Но доказать эту идею нелегко. Во-первых, речь не разделяет пошаговое деление высоты тона западной классической музыки: голос плавно скользит от одной ноты к другой, а равномерно задержанные ноты невозможно вписать ни в одну гамму, поэтому не вполне понятно, как можно сравнивать музыкальный и просодический тон. Патель и его коллеги вдохновлялись работой лингвиста Пита Мертенса, который предположил, что, хотя высота голоса постоянно меняется внутри предложения, слушатели часто воспринимают дискретную высоту для каждого слога, в значительной степени определяемую высотой гласного слога. Таким образом, устное предложение может быть сведено к серии шагов между «гласными», по одному шагу для каждого слога.
Исследователи обнаружили, что изменения высоты тона от одной гласной к следующей имеют тенденцию быть более равномерными во французской речи, чем в английской, то есть даже при условии одинаковой величины среднего скачка высоты тона на гласной в английской речи эти скачки более вариативны; ученые нашли такое же различие мелодических интервалов в выборке французской и английской музыки. Таким образом, как с точки зрения ритма, так и со стороны мелодики, музыка каждой нации отражает просодию ее разговорного языка.
Пока нет информации, относится ли то же самое к другим национальностям. Патель и Даниэль обнаружили, что немецкий язык является «ударно-синхронизированным» языком с относительно высоким значением nPVI, но ритмы немецкой и австрийской музыки имели относительно низкий nPVI в эпохи барокко и классицизма. Исследователи предполагают, что это связано с тем, что на музыку этих стран сильно повлияла музыка Италии – страны со слого-синхронизированным языком с низким nPVI – в тот период времени. Значение nPVI немецких и австрийских музыкальных ритмов неуклонно возрастало с семнадцатого века – по мере того как эти страны буквально обретали собственный музыкальный голос.
По иронии судьбы результаты работы Пателя перечеркивают подозрения Яначека о просодической основе народной музыки. Яначек полагал, что «речеподобная» музыка должна быть универсальна – он не учитывал явный отпечаток, накладываемый другими языками. «Если бы я услышал чешскую или английскую, французскую или другую народную песню и не знал, что это чешская, английская или французская песня, – заявил он, – я не мог бы сказать, какому народу какая песня принадлежит.
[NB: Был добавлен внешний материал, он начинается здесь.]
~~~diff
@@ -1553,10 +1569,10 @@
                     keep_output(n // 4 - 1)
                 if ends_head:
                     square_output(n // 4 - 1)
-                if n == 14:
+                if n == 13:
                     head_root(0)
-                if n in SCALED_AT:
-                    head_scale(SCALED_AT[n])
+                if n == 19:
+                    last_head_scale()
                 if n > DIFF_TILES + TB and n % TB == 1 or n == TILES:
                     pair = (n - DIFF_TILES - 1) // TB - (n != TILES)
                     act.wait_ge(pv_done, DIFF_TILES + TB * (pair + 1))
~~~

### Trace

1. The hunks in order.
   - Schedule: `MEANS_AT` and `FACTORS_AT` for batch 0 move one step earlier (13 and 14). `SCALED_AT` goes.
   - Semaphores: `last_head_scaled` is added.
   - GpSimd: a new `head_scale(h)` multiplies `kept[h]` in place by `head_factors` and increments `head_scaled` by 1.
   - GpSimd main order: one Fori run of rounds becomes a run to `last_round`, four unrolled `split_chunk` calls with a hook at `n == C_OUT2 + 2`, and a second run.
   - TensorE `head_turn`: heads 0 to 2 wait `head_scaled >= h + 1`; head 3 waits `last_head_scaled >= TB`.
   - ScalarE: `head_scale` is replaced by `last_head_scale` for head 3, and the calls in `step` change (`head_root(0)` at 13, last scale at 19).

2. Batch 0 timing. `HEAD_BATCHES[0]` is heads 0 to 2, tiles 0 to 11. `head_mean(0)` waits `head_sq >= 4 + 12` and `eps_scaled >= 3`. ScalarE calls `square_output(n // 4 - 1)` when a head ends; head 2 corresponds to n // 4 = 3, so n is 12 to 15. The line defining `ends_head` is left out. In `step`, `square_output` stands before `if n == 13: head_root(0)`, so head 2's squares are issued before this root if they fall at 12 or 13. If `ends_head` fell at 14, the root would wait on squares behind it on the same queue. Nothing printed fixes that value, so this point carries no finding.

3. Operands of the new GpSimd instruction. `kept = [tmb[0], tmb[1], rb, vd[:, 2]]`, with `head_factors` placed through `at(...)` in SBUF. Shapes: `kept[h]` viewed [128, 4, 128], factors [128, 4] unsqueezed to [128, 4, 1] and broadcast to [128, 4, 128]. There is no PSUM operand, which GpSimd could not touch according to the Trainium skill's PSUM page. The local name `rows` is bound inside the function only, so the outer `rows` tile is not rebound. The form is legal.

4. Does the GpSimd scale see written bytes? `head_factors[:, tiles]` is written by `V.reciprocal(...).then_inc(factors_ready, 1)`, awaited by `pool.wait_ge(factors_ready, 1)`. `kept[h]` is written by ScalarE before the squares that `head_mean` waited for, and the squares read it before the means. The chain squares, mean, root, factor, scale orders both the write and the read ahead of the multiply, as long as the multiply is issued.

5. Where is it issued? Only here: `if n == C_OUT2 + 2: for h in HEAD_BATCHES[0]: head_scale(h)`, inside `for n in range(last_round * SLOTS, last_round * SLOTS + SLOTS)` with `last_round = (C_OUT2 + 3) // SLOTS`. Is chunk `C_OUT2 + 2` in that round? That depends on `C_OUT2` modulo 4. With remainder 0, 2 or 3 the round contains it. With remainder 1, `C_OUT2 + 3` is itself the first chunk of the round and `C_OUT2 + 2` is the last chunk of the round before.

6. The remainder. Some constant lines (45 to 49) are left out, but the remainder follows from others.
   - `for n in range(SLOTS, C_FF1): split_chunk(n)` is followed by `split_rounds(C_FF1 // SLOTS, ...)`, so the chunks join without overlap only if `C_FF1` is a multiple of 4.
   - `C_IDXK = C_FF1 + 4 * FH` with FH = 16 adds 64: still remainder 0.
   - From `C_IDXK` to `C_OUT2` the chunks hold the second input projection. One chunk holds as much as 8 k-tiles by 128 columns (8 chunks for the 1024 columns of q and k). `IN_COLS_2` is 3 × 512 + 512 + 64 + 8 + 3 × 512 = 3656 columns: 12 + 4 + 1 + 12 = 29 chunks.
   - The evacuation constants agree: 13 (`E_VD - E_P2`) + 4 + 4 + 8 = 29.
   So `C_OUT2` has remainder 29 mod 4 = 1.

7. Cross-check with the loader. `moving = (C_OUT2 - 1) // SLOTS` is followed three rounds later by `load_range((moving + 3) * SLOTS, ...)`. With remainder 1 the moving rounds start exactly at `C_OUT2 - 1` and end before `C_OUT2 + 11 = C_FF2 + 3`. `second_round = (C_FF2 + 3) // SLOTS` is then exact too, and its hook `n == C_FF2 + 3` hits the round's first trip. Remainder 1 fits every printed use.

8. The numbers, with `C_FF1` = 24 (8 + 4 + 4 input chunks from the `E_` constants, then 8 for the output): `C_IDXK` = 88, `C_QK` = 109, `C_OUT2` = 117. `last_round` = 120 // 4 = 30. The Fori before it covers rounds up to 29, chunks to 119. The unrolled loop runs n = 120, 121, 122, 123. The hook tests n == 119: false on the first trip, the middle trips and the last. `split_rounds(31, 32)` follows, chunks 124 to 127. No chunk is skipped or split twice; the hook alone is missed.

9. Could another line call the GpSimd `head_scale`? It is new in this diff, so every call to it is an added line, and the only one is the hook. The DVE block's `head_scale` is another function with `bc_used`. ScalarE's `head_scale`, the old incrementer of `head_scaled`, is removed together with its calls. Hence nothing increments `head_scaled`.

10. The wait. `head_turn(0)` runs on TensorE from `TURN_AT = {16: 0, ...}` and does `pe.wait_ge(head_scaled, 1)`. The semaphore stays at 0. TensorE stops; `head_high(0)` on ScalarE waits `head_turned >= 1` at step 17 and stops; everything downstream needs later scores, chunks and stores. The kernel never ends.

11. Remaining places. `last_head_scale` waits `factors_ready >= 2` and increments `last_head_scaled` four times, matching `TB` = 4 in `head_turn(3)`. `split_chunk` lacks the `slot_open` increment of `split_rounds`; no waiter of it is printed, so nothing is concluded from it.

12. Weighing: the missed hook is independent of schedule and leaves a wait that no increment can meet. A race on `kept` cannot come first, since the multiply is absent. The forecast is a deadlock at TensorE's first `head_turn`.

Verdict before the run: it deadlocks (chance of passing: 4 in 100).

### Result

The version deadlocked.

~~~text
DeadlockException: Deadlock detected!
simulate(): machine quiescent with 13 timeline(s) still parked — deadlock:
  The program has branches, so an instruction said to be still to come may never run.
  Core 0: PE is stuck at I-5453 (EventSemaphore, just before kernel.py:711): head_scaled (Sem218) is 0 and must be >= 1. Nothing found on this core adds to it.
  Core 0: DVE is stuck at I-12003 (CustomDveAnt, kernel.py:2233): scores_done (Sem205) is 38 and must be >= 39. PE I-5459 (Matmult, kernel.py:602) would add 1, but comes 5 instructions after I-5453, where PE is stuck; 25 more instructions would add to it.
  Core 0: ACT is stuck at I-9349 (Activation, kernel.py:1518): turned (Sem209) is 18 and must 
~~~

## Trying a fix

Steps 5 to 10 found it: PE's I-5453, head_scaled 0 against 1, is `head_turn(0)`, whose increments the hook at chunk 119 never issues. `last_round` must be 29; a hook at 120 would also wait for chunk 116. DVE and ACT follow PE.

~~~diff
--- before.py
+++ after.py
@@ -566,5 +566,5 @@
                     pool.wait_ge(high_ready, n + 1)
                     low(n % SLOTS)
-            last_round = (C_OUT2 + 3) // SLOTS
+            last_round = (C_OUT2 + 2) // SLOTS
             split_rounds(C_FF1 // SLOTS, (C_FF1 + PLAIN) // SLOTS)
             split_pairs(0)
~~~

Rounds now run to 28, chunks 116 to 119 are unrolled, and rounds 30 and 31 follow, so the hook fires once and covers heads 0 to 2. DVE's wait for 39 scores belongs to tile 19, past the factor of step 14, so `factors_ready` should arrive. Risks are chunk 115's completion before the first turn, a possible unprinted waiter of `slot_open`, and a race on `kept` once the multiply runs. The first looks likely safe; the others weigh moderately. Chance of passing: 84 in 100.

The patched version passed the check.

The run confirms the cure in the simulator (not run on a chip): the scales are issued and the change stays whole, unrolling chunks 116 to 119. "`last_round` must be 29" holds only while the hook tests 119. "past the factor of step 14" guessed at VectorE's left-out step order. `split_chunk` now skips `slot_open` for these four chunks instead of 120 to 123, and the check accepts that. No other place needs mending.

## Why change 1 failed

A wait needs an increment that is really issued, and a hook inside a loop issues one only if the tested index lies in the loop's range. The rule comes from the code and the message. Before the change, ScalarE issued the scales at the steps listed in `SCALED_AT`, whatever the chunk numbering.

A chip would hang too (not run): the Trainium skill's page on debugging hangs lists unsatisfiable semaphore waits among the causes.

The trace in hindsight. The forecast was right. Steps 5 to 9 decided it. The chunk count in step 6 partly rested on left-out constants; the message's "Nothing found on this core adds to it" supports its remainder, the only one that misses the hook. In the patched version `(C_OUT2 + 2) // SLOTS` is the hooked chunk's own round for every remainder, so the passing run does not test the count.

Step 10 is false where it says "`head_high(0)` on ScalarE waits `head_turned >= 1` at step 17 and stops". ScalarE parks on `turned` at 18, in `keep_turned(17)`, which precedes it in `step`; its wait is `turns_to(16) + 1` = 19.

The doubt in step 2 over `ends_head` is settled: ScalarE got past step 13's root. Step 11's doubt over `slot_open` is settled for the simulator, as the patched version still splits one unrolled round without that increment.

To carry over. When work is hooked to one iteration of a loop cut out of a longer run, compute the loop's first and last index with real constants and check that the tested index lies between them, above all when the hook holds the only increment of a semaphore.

У народных песен единый дух, потому что в ней отражается чистый человек с божественной культурой, а не с той культурой, которую ему привили. Поэтому я думаю, поскольку наша художественная музыка может вырасти из этого народного источника, все мы будем принимать друг друга в объятия через произведения художественной музыки». Звучит очень вдохновляюще, но на деле выясняется, что музыка наций обладает выраженным национальным колоритом.